Настя Цоканова – старуха. Было у неё когда-то три сына, как рассказывают. Двое, близнецы, матросами служили где-то там, на Чёрном море. Недели две до демобилизации им оставалось, неделю ли. В Ялани их к ноябрьским уж поджидали. Погибли оба в одну ночь, и «домой вернулись, бедненькие, с ветерком попутным – душами навьими». Года три назад это случилось. Третьего, младшенького, тут, в Ялани, следующим летом, на песке кемском зарезали – с кем-то не тем, «с ненашенским, дурным», на Троицу «связался гулеванить». А у неё, у Цоканихи, с головой после гибели сыновей плохо сделалось, так до сих пор и не исправилось вот.

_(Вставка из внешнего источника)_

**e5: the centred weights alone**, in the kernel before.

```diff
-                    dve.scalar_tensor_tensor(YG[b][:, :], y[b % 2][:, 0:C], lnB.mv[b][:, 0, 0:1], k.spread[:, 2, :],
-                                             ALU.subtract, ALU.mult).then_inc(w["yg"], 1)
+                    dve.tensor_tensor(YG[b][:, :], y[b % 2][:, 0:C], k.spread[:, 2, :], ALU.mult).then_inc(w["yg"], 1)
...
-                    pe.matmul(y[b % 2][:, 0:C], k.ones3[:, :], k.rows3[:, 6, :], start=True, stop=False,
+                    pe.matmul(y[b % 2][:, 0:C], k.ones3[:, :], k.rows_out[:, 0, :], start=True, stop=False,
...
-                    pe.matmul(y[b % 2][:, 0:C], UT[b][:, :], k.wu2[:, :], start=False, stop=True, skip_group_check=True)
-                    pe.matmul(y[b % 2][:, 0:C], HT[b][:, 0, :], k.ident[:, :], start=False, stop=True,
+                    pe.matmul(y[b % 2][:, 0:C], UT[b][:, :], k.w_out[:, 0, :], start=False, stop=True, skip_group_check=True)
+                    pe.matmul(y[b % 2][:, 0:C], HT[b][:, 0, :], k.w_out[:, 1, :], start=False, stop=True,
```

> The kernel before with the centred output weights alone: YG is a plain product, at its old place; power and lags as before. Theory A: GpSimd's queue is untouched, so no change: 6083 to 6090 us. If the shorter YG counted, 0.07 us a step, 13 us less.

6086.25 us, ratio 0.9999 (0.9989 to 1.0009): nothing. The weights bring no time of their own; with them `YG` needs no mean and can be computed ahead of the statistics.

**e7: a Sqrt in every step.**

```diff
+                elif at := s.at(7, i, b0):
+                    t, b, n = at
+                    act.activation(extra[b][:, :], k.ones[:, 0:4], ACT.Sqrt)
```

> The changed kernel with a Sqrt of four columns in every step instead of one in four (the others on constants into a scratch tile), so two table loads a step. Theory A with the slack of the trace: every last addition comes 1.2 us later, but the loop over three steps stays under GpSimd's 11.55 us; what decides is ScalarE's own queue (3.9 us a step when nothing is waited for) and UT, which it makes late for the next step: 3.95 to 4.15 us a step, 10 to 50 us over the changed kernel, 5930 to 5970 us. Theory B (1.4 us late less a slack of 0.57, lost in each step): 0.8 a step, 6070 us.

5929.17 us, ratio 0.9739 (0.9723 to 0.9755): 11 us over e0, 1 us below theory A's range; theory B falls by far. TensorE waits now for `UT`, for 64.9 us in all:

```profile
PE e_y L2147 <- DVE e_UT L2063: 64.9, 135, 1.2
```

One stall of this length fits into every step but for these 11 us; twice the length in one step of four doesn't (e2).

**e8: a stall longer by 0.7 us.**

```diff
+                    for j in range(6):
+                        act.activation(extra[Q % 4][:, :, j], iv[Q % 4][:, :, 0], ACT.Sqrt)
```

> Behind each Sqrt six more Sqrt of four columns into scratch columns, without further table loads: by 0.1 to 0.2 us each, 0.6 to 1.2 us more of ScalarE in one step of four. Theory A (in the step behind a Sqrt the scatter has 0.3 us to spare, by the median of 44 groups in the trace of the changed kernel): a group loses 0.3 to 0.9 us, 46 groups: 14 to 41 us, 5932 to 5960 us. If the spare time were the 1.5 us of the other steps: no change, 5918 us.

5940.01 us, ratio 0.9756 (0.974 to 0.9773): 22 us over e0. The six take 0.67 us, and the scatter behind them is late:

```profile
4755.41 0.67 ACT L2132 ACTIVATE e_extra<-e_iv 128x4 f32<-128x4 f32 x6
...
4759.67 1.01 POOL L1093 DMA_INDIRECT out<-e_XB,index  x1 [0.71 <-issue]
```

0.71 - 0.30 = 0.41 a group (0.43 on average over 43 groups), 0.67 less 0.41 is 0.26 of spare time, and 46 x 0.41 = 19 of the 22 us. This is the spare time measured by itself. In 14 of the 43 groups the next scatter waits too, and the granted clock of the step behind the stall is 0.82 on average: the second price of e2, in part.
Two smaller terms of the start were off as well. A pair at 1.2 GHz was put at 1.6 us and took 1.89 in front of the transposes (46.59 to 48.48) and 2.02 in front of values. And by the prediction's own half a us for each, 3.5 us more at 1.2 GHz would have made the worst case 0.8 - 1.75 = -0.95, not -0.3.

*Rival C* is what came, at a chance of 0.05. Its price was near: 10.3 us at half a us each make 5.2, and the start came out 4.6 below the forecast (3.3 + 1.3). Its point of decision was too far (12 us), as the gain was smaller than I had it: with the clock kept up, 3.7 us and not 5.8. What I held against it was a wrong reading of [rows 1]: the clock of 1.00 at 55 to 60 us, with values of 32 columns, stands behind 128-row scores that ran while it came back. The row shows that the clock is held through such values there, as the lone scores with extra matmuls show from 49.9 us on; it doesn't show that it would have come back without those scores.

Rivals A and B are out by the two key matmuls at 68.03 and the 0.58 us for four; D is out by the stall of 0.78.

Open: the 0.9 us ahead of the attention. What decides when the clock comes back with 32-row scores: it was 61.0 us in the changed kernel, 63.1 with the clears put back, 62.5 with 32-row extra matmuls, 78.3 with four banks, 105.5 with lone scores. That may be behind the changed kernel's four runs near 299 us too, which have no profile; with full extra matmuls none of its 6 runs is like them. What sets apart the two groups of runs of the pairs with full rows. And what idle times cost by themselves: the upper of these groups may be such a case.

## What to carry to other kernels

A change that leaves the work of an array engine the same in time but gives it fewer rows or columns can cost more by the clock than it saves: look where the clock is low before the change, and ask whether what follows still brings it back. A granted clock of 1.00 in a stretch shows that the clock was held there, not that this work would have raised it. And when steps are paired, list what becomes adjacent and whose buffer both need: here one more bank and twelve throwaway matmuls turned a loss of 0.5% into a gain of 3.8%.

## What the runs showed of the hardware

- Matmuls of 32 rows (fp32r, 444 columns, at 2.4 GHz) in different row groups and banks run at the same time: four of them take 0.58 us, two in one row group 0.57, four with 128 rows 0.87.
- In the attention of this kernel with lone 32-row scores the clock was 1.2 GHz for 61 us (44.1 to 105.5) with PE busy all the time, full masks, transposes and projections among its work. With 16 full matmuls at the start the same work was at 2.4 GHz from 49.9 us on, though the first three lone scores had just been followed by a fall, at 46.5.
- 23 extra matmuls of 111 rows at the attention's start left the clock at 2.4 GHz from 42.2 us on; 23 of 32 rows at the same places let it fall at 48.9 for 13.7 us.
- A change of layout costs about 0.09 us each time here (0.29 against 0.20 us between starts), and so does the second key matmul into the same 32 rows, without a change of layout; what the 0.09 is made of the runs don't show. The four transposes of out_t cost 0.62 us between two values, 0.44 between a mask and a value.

Дочь – дочь у неё одна ещё осталась, – на работу уходя, в рыбкоопе на складах она работает, закрывает дома мать, а та, и как-то уловчается, в окно на улицу вылазит и играет с нами то в казаков-разбойников, то в прятки, то в лапту, то в шило или в чижика, больше мешает, чем играет-то: мяч или чижик попадёт ей только в руки, и упал кает с ним куда ей взбрендит, после и догоняй её, мосластую, – радости мало; прятаться с ней – беда и только, – не сидит в укрытии спокойно, высовывается, хоть ты её поколоти тут – колотить-то её можно – безответная, как глина, только никто её, конечно, и не трогает – грех это делать. Когда сама она из дома выберется, а иной раз кто-нибудь из нас её выпустит – просится, просится, стучит в окно измученно, маячит, так и разжалобит кого-нибудь.
Жгут покрышку резиновую – от комбайна или от машины – дым столбом чёрный-пречёрный валит в небо, даже солнце затемняя, – от овода на берегу одно лишь и спасение – такой вот чад-то: ни одна тварь и близко не подлетает. Как искупался кто, так сразу и бежит к костру поближе, не то – всего, как лошадь потную, облепят, закусают.
Мы с Рыжим накрываемся сетками-накомарниками, сворачиваем с тракта, идём напрямую, продираясь сначала через чапыжник, смородинник и отцветающий черёмушник, глухо затянувший сухую уже старицу, после – через тальник, чтобы попасть скорее к тому плёсу, где «вчерась тайменишшэ сплеснулся». Не до купания пока нам – и понятно.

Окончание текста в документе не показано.